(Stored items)
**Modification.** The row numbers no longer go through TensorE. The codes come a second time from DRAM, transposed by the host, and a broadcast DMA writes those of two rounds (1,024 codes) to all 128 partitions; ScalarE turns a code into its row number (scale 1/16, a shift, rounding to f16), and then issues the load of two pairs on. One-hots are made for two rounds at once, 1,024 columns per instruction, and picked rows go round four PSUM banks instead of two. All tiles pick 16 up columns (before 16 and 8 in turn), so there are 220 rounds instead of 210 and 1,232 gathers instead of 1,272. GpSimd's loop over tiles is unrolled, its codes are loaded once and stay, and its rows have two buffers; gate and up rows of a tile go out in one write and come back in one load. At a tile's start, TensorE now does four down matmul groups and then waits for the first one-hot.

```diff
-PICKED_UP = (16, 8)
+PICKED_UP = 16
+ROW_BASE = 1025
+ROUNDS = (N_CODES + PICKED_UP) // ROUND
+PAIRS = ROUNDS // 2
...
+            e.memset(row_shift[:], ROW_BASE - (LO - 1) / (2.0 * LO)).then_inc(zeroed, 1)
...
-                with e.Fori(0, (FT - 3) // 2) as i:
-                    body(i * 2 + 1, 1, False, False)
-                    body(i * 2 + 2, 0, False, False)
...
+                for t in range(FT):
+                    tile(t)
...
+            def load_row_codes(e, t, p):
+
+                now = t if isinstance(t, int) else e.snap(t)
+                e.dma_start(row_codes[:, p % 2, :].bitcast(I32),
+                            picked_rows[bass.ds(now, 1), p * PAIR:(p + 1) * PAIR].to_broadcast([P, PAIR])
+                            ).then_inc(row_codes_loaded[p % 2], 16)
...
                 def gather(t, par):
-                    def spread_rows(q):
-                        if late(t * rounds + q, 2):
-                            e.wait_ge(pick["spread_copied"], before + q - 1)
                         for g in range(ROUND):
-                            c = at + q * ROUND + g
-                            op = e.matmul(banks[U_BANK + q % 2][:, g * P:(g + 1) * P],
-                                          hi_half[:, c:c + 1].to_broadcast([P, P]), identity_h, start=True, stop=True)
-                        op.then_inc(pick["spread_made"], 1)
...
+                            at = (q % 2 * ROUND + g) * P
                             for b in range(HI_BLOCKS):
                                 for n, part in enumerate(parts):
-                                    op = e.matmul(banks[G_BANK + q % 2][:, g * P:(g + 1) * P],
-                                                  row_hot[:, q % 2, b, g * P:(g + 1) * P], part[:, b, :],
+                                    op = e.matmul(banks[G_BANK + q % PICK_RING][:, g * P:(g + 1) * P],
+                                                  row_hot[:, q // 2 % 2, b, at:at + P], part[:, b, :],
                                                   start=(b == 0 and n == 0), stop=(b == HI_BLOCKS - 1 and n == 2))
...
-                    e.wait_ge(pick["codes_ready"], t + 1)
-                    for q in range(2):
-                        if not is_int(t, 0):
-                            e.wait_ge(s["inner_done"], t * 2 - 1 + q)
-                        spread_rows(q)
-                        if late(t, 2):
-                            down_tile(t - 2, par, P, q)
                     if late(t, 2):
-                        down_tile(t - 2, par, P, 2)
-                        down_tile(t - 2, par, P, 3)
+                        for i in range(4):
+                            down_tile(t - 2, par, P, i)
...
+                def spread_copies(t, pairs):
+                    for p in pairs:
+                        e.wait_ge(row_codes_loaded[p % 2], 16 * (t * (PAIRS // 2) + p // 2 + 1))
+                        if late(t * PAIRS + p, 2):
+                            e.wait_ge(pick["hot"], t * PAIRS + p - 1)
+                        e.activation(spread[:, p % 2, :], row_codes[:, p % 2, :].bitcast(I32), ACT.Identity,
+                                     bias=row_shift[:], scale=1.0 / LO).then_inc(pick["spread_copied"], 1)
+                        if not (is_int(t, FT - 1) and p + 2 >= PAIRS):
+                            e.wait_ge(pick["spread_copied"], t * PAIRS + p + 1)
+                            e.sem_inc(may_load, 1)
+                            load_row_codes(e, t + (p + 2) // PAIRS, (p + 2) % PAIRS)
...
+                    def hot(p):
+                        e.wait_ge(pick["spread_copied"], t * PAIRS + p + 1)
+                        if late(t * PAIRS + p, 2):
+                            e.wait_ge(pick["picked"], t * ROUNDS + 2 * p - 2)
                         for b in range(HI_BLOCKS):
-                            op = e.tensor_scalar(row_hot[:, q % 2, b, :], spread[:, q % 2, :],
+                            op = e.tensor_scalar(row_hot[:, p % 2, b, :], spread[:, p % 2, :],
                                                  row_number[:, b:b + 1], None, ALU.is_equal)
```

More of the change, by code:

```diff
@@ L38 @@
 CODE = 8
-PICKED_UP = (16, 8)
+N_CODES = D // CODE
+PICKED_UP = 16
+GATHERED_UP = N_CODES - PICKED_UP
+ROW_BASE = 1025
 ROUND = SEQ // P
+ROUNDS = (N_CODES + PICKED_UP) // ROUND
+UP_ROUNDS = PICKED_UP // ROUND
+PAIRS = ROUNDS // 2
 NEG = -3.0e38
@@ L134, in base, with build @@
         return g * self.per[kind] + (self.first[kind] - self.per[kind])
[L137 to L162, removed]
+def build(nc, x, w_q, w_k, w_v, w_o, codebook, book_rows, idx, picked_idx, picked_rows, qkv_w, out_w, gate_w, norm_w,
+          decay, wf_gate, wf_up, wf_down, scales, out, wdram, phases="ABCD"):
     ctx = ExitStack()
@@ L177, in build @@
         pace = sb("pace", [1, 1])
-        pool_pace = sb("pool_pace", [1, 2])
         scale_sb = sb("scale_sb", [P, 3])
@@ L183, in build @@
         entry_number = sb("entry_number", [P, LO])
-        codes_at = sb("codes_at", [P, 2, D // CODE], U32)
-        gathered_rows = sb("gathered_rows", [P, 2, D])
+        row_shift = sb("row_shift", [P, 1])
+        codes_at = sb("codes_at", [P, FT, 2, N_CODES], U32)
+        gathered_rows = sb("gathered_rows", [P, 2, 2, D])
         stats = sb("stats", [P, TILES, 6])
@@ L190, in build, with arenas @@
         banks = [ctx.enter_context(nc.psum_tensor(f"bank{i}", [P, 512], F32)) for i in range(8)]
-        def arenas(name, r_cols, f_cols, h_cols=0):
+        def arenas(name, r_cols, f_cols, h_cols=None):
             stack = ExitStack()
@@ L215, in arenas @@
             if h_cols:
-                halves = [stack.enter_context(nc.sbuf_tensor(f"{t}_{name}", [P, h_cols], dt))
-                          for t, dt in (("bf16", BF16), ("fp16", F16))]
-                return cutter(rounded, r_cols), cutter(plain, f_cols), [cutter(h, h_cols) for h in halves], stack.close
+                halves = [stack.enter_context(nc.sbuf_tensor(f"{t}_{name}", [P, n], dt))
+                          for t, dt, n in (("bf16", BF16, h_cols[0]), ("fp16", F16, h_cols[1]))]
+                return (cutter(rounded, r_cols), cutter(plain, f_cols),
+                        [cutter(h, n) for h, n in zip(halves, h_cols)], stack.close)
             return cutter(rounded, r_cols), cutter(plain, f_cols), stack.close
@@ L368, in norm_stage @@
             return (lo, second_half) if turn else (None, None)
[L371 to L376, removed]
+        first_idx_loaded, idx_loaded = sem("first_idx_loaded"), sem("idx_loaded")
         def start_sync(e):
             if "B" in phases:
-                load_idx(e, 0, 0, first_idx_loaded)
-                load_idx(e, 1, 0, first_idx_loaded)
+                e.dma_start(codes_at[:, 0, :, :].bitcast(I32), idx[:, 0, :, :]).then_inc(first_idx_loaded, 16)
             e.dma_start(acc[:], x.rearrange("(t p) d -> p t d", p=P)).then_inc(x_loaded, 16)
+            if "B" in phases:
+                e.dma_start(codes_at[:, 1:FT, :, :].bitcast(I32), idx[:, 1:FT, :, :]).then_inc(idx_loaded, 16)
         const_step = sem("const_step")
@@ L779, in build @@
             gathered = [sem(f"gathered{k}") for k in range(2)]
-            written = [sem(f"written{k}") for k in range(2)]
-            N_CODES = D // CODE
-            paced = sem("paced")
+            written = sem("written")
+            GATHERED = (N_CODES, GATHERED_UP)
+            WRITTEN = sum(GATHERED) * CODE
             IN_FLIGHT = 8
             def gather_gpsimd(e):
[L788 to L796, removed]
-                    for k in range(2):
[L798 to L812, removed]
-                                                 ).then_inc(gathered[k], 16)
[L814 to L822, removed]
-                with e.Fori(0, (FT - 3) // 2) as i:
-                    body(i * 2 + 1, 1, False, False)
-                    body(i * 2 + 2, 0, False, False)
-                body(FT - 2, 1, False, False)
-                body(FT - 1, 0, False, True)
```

→ GOAL OF THE EXERCISE
Return each line from the data where the string "with" can be found.

→ OUTPUT FOR THIS EXERCISE
-                with e.Fori(0, (FT - 3) // 2) as i:
@@ L134, in base, with build @@
@@ L190, in build, with arenas @@
-                with e.Fori(0, (FT - 3) // 2) as i:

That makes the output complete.